Dear L.A.
Dear L.A.,
I just wanted to give you some encouragement after what must have been a long weekend. I’m sure you feel like you just woke up from a week-long bender with some Jim Beam, a touchy-feely Mike Tyson and 13 howler monkeys. That’s understandable. Not to be too frank, but you did just get your ass handed to you on a platter with a side of shut-your-asses out. That has to hurt a little.
I’m just here to tell you it’s okay. You shouldn’t feel bad. I’m sure Kuo doesn’t feel bad about hitting Posey. I’m sure Broxton isn’t crying over his fourteenth bowl of cereal this morning about giving up Burrell’s homerun. And I’m sure if it hadn’t been for the sun, Matt really could have caught Edgar’s triple. It really wasn’t you this weekend, it was us. See, we’re the Giants and you’re the Dodgers. This is just how things are supposed to work.
But things are looking up for you. Pods is definitely going to make up for the absence of Manny. And after Manny returns from his fertility treatments or whatever, you might even win a few games. Try not to think of yourselves as being in fourth place, 8 games out; try to think of it as being 15 games in front of last place. And look, there are only 4 teams ahead of you in the wildcard! I’m sure New York and Florida won’t leap-frog you in the wildcard standings for at least the next 45 minutes. You could totally turn this thing around. Totally.
And now you get to go to San Diego. To be honest, I don’t like seeing you win. I don’t care if the Giants have a 161 game lead on you entering the final day of the season and you’re playing a team comprised of Neo-Nazis, I want you to lose.

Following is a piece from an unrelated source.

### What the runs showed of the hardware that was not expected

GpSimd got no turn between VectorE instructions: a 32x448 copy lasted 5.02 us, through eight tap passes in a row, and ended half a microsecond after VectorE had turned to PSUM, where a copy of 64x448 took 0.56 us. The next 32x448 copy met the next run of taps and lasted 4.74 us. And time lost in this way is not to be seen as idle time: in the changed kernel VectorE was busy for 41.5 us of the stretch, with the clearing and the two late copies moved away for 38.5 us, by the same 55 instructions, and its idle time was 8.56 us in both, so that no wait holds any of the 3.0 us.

Nothing personal. But things are different this week. The Padres really need a reminder that they're the Padres. So split the series there for us, wouldn't you? We'll take care of Colorado, and hey, we can be in first by Friday morning! Do us this favor and maybe we won't make Casey Blake look like an asshat next time we play you. Well, anymore of an asshat than he already is.
We’ll see you in L.A. soon! I hear your stadium is dirty and you could use a good sweeping there too.
Sincerely,
A Team That’s Better Than You
P.S. Thank Ned for all his hard work. I mean, really, if he hadn’t started selling the farm in win now mode, you might have Carlos Santana around to replace Mr. Martin. Trust me, it’s not that great to have a hot young catching prospect. Definitely overrated.
P.P.S. Tell Russell to suck it for me, if you see him? Thanks.
This FanPost is reader-generated, and it does not necessarily reflect the views of McCovey Chronicles. If the author uses filler to achieve the minimum word requirement, a moderator may edit the FanPost for his or her own amusement.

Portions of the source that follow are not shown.